4) Remove temptation
If I cave to temptation at the grocery store then all hope for a healthy week is completely lost. For example, if a box of Cheezit’s is in my house then I legitimately have zero self-control. No joke, I’ve had Justin lock those delicious, cheesy crackers in a cabinet just so I couldn’t get to them.
Luckily, I know this about myself and can usually do a decent job of controlling my purchases in the store. Of all these habits, I really think this one makes the biggest difference. Without the removal of temptation, I’d never have a daily diet that didn’t leave me feeling guilty at the end of the day!
And yes, I bought all my favorite junk foods to take this photo, which gives you a great idea of exactly how healthy my week is going to be!
5) Enjoy an occasional indulgence
These habits are meant to be just that — habits. But it’s impossible to stick to healthy habits if you never give yourself a break. I’ve found that I’m mostly likely to maintain a healthy lifestyle when I give myself an occasional indulgence. I do this in two ways:
- Daily Luxury: I pick ONE small thing to really savor every day. For me, it’s piece of Dove Milk Chocolate in the evening. I’ve found that the key to allowing myself a Daily Luxury is that I have to have a plan for what it will be. Without a plan, it could be a surprise breakfast donut at work, but then Justin brings home a cookie from the office, but then I get a sweets craving before bed . . . and before you know it my Daily Luxury has turned into a bad day of eating.

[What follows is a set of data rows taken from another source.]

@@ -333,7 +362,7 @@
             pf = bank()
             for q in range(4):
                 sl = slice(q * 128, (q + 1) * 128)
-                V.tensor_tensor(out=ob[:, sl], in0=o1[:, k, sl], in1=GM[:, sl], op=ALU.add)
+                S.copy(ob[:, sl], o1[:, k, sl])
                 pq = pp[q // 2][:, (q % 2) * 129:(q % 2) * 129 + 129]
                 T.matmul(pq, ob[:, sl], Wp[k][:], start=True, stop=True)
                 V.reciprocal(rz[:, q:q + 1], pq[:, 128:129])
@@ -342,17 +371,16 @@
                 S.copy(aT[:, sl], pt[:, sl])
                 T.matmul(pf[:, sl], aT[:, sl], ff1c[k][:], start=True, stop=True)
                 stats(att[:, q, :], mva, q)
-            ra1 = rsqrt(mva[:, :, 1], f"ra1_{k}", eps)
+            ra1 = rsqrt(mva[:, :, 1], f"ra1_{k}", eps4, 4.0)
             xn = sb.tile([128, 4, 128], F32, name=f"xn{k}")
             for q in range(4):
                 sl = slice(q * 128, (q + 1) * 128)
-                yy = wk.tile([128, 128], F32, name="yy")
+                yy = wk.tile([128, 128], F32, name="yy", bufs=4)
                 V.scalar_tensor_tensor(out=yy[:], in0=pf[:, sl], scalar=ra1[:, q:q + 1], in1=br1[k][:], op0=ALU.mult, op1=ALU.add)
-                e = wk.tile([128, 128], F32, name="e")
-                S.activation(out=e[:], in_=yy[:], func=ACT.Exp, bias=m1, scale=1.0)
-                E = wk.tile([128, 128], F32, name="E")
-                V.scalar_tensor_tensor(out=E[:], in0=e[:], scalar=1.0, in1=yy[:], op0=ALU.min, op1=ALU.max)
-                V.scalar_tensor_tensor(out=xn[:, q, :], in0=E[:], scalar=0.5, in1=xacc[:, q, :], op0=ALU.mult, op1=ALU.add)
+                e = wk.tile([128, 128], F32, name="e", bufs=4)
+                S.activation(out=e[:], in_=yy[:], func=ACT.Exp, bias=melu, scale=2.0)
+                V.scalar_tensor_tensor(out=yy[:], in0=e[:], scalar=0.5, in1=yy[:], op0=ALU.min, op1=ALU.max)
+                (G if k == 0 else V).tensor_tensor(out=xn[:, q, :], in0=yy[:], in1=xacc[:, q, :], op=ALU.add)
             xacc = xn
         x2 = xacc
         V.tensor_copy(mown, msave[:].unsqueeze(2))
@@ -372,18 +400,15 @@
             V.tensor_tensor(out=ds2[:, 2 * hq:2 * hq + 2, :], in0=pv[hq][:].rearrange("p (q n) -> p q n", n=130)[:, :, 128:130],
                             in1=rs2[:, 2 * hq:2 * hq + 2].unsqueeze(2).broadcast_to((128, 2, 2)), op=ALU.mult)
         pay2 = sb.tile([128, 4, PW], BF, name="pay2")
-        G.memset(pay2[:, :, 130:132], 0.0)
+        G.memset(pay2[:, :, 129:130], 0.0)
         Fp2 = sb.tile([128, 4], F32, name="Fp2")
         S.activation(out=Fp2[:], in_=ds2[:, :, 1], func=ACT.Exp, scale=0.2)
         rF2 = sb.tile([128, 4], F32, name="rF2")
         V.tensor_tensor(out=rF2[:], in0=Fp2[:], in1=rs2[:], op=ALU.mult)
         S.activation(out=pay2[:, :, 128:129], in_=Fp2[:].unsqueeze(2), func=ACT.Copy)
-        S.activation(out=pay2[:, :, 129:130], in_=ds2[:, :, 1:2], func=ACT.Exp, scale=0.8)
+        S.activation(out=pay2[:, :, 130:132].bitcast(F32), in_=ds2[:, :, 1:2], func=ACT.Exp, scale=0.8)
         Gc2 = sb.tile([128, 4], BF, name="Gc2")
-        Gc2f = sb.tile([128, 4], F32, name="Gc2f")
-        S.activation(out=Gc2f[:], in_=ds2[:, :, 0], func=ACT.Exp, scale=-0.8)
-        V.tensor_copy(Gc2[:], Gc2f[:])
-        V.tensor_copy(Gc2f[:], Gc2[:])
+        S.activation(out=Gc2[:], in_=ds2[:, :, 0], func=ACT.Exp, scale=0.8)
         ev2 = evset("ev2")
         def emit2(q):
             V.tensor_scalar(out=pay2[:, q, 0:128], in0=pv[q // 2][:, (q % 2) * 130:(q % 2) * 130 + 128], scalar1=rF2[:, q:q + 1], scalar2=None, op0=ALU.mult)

- Cheat Day: Oh how I look forward to Fridays. Every other day of the week I am totally on top of my diet, but Fridays are a free for all. If I’m being honest, Saturday dinners can sometimes be a bit rough too. But that’s OKAY. Without giving myself the chance to truly indulge, I would never, ever maintain the healthy lifestyle I have now. And I know that because that’s what I’ve tried to do time and time again and I’ve always failed. Again, PLAN your Cheat Day in advance. If you decide as you go then a Cheat Day will turn into several Cheat Days.
Giving yourself these indulgences may not seem like a way to cut calories, but (in my opinion), this fifth habit is critical to maintaining the first four. Ultimately, giving yourself the occasional break will take you from being on a diet to genuinely changing your lifestyle to something that feels completely manageable.
Note: While I consider myself to be a healthy person, I am not a health expert. These are simply habits that I have picked up over time and have found to be helpful in my personal health journey. Please consult a medical professional before making drastic changes to your diet.